A review by catamoore
What Is the What by Dave Eggers

4.0

This is an incredible book. It deserves a 4.5, but drat! That's not an option. Since I live in Atlanta, Achak's story was immediately relevant (and kind of amusing that he survived the Sudanese Civil War, but his thoughts on Atlanta? Now THAT'S somewhere you don't wanna be). Piedmont Hospital, North DeKalb Mall, Georgia Perimeter College... all these locations are part of my everyday lexicon and life and helped me relate to Achak and his experience all the more. It brought Sudan HERE. To America. To my everyday life. I don't think any other book I've ever read has so successfully connected me with the conflict of a foreign nation and helped me to understand and empathize with it.
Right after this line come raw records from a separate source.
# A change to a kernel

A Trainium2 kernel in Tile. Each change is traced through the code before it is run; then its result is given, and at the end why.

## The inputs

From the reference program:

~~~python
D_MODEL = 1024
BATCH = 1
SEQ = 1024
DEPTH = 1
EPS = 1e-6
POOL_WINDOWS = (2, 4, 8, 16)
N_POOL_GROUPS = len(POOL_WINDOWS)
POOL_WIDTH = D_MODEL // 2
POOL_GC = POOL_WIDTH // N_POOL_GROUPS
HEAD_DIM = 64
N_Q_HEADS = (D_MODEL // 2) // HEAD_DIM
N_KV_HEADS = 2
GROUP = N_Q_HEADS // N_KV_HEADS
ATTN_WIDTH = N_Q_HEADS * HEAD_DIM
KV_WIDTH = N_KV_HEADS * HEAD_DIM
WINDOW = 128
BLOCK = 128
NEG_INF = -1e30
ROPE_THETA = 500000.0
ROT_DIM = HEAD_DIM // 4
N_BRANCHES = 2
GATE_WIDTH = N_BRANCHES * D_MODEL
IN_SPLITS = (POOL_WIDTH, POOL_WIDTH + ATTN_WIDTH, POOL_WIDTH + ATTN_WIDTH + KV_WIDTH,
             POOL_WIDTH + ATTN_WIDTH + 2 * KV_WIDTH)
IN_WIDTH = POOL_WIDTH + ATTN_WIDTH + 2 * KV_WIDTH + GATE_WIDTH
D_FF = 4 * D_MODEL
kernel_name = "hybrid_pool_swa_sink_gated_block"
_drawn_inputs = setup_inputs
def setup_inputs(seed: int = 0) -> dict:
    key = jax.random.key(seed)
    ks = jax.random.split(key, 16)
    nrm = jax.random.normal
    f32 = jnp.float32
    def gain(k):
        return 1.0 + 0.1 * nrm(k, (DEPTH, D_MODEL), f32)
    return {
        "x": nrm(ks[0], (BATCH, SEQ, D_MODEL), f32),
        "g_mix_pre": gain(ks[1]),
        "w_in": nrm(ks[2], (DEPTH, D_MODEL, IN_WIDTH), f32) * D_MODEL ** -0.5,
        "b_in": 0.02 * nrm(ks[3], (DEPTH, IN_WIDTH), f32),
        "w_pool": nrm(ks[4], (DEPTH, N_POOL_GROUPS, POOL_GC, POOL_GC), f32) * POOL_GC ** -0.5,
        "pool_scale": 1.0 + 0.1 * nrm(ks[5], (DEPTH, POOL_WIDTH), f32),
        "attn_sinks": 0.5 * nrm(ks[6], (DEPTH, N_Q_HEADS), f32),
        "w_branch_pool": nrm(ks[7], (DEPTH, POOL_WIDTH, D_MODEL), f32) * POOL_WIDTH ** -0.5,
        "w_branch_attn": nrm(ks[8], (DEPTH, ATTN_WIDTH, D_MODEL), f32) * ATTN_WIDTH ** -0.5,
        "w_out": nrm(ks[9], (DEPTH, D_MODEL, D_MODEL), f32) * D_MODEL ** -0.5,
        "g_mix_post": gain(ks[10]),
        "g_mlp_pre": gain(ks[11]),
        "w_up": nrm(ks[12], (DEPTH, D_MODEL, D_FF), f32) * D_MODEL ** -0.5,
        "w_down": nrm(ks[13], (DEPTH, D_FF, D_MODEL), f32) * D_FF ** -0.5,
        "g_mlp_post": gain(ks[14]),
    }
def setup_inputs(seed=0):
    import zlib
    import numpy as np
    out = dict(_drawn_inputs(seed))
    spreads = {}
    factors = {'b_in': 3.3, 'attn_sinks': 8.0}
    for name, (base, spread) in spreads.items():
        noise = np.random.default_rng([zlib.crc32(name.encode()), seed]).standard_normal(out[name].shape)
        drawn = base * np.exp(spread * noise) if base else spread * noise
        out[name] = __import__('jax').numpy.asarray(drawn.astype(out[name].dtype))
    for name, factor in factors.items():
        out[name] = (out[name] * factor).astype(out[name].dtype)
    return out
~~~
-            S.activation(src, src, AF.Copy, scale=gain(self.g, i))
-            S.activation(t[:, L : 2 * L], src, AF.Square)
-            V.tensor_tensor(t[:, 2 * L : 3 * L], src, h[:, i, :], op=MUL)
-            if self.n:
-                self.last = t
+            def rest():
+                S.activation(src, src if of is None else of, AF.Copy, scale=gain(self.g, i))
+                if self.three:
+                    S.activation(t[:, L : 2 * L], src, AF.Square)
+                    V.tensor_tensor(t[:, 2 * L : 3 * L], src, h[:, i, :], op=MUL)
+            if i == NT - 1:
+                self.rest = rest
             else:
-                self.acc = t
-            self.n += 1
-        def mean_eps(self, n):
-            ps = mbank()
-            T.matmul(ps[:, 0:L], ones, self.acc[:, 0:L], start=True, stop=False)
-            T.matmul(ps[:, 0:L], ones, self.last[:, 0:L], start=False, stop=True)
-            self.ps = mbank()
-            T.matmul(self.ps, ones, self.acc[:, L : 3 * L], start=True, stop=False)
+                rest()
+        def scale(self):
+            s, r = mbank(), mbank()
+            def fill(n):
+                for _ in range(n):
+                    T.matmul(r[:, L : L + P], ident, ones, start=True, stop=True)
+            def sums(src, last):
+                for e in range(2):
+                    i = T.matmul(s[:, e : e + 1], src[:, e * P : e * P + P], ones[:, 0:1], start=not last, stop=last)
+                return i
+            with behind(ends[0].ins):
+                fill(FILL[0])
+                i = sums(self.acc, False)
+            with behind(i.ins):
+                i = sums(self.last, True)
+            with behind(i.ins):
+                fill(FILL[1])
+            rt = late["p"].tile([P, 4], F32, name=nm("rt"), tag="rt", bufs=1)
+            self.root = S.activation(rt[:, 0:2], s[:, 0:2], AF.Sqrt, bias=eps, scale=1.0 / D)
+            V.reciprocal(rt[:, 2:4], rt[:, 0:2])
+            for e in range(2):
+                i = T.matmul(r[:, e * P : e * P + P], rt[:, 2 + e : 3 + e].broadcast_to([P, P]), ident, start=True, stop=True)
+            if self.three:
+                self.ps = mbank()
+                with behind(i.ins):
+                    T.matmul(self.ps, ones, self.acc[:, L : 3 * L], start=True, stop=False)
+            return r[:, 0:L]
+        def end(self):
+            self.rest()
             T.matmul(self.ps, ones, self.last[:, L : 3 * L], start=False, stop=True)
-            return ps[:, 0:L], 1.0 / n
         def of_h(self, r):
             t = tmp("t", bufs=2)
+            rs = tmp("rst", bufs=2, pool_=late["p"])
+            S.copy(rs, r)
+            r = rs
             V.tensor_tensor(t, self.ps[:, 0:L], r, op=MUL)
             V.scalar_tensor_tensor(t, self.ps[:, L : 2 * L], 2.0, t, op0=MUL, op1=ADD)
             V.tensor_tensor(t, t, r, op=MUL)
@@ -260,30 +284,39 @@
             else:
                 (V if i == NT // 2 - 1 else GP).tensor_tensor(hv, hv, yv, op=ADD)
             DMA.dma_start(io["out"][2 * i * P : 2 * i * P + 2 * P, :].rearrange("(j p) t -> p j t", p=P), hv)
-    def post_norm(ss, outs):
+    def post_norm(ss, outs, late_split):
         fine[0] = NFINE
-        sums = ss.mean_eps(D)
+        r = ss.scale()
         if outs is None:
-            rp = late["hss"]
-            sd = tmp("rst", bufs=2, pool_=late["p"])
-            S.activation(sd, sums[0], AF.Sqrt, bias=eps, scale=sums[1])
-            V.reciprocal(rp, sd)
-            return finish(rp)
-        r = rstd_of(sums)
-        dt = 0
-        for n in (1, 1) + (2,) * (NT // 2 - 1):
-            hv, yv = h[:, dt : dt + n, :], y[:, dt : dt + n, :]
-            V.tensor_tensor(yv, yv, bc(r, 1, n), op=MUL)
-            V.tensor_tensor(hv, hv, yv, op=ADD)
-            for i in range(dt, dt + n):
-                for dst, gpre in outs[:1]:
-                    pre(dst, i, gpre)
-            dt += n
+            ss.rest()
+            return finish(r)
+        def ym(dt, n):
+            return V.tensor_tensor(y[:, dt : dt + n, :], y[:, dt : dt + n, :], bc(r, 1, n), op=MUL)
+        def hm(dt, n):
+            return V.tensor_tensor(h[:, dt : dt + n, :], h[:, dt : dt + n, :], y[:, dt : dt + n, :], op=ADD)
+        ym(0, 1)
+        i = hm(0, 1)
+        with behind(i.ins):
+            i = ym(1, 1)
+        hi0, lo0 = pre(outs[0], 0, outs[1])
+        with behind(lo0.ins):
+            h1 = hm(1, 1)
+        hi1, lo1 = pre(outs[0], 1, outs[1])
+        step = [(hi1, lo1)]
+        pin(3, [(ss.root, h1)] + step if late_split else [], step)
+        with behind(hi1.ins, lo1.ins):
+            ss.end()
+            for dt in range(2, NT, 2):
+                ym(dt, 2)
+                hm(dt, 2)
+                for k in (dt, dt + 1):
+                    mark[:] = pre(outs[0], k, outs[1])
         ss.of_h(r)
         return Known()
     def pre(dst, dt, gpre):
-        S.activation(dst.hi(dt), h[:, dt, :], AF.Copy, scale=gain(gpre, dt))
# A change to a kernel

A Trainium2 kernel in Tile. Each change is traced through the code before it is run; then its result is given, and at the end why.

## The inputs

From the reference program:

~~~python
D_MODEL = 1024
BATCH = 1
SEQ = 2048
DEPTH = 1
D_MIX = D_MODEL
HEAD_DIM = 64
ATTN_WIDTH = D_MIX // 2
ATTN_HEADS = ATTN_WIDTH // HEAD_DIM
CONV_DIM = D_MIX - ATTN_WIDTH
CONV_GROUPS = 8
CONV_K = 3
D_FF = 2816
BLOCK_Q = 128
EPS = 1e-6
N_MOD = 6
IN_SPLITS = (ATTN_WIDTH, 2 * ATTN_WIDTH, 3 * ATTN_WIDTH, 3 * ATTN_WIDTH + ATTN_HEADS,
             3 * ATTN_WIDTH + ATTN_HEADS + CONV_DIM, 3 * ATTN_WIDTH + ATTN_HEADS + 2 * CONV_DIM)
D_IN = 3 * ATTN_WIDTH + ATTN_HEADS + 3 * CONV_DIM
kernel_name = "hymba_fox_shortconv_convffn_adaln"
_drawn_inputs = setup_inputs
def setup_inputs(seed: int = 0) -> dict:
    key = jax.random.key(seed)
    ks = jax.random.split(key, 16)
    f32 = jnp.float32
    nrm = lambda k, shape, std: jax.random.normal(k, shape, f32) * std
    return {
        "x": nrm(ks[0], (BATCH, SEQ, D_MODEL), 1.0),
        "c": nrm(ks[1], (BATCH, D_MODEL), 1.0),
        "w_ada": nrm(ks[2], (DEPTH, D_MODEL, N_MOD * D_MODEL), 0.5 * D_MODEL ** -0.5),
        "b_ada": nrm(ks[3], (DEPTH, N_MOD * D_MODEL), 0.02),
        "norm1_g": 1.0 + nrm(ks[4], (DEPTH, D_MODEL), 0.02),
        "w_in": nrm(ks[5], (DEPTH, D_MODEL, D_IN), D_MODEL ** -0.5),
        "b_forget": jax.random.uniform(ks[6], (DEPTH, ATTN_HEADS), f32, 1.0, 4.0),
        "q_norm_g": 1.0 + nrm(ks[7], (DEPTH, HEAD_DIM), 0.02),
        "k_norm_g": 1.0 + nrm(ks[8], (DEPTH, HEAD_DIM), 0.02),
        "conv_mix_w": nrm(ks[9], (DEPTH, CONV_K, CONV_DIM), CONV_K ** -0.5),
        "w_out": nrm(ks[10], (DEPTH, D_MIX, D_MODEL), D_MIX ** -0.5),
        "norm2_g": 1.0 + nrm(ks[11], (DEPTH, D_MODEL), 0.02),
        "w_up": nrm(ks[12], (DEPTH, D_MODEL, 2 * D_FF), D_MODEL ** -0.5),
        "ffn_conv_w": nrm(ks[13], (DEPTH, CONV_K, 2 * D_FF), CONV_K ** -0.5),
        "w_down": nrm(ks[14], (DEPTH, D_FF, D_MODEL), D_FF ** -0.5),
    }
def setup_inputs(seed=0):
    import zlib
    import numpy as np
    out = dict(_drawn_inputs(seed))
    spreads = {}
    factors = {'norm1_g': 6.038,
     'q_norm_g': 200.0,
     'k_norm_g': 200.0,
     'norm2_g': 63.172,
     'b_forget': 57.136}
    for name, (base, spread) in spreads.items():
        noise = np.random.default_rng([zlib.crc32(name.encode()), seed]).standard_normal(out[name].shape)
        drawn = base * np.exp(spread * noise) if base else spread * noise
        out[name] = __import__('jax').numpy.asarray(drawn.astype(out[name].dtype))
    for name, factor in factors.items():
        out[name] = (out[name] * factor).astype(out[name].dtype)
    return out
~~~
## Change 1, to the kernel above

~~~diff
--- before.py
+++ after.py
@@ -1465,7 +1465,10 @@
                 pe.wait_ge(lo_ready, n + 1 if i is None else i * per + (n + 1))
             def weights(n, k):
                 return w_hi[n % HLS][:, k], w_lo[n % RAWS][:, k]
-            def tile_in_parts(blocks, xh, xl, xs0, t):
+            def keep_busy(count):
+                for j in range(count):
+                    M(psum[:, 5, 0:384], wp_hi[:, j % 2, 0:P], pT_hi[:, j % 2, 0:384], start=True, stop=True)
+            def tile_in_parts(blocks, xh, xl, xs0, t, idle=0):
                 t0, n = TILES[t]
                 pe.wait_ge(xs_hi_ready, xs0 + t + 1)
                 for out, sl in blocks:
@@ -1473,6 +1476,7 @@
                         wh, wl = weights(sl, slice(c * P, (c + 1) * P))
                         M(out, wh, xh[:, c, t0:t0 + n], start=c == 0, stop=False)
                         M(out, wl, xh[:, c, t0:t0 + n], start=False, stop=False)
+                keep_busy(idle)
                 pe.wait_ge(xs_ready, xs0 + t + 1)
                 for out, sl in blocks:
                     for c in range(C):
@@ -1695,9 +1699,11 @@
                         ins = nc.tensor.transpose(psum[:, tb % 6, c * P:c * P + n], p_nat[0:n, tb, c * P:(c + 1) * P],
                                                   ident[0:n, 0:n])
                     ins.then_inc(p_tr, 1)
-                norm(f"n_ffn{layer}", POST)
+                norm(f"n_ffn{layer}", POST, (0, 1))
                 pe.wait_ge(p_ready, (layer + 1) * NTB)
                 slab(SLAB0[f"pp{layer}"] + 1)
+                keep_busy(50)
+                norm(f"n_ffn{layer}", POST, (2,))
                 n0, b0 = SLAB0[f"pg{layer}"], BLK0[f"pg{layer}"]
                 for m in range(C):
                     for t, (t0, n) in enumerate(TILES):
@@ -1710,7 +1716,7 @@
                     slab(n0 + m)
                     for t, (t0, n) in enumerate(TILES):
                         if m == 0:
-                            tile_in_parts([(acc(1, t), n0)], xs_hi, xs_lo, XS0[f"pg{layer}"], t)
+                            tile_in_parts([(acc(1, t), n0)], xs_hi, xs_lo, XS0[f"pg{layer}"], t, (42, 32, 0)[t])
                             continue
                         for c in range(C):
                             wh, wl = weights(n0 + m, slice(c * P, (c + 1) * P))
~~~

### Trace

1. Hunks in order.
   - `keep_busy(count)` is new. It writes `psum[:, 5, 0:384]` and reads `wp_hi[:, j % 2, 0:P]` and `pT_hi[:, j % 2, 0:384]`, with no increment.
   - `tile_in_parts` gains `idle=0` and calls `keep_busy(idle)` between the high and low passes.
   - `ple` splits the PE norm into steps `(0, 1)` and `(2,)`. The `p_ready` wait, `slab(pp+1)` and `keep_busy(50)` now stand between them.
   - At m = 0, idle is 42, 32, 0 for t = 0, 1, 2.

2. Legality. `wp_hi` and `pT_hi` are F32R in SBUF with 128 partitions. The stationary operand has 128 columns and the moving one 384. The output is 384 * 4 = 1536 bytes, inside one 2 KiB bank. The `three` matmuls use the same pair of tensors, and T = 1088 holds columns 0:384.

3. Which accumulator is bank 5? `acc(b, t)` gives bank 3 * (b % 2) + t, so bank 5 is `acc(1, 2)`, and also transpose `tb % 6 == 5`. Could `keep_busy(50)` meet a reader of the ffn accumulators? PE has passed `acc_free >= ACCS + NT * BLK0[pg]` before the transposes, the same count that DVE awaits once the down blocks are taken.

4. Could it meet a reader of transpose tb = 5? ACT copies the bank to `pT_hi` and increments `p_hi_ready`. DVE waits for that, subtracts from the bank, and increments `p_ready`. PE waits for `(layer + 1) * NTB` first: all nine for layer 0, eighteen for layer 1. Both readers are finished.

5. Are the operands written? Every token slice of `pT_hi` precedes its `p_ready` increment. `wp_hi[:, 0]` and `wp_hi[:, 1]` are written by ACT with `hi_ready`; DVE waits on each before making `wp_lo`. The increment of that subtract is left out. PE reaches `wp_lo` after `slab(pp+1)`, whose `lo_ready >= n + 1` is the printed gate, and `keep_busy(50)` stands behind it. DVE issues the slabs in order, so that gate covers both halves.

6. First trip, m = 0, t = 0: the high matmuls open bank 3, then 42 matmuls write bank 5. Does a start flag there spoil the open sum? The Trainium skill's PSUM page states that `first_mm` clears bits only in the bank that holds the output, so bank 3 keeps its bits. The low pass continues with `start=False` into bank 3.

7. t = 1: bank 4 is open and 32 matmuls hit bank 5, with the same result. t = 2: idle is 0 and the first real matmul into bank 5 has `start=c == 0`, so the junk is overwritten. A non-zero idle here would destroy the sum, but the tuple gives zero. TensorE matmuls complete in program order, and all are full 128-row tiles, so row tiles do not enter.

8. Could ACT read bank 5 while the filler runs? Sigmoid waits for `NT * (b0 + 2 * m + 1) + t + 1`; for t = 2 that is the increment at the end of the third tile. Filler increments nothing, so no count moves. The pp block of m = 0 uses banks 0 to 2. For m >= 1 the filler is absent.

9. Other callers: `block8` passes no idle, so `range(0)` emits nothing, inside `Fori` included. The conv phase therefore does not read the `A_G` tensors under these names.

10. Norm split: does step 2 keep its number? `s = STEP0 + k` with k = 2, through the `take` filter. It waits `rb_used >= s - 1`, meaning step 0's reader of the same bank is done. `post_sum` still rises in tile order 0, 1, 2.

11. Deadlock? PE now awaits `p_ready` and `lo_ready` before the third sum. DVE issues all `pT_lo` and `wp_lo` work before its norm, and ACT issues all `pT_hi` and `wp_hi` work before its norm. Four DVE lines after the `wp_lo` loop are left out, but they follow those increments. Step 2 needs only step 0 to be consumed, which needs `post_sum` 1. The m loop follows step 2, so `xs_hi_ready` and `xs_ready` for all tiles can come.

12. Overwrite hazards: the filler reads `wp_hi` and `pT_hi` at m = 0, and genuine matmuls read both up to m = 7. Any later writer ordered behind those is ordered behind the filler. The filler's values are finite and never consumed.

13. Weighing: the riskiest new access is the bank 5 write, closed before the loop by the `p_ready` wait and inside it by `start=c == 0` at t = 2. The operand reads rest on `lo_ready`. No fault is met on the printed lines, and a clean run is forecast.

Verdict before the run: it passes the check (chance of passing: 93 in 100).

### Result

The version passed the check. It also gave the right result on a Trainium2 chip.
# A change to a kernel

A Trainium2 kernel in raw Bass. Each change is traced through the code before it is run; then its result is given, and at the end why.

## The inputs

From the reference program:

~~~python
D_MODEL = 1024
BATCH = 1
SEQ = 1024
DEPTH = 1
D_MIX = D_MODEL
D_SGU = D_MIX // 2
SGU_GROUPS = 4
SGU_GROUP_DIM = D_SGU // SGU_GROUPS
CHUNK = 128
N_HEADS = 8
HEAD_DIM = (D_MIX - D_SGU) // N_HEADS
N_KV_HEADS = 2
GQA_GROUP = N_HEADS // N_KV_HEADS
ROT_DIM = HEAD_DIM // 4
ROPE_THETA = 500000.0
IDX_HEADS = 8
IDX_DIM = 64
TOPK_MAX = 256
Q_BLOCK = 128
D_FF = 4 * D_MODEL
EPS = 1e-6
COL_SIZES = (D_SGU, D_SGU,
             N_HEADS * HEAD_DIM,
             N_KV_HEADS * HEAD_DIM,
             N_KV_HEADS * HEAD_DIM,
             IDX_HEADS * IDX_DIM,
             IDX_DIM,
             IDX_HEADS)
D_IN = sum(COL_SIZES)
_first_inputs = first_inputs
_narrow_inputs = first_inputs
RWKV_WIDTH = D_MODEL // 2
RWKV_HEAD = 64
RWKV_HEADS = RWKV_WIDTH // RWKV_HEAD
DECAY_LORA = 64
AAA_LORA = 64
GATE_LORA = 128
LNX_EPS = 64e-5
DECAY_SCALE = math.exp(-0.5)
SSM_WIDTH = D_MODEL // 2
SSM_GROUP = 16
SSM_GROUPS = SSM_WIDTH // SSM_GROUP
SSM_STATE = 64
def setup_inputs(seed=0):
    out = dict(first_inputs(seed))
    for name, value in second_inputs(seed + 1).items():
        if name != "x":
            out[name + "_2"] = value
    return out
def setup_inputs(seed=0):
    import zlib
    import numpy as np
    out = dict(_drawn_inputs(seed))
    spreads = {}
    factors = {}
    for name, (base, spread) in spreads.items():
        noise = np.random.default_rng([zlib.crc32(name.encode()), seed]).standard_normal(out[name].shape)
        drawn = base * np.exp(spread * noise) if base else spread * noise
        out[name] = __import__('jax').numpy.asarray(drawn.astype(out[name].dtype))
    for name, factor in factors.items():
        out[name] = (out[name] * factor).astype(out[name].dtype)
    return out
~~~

I listened to the book on audiobook (uploaded from CDs to my iPod), which caused some problems because the discs would sometimes run out of order and I got confused because the book would jump around from different time periods and places so it wasn't immediately clear to me when I was listening to the wrong disc. This probably cut down some of my enjoyment, understanding, and appreciation of the book, by no fault of its own. Dion Graham's reading is spot-on and engaging.

The voice in which Dave Eggers writes and the dialogue he's reconstructed read as genuine (for the most part). I would be interested in a sequel actually written by Achak Deng in his own words to see how accurately Dave Eggers depicted him.

Overall, a powerful, heartbreaking, inspiring book.

**SPOILER (kind of)**
The What is Achak's Matrix-like choice to leave what he has been given (Sudan and the conflict) and the unknown. The What is unpredictable, scary, maybe is even sometimes worse than the cows of Sudan, but allows for that bright light of POSSIBILITY.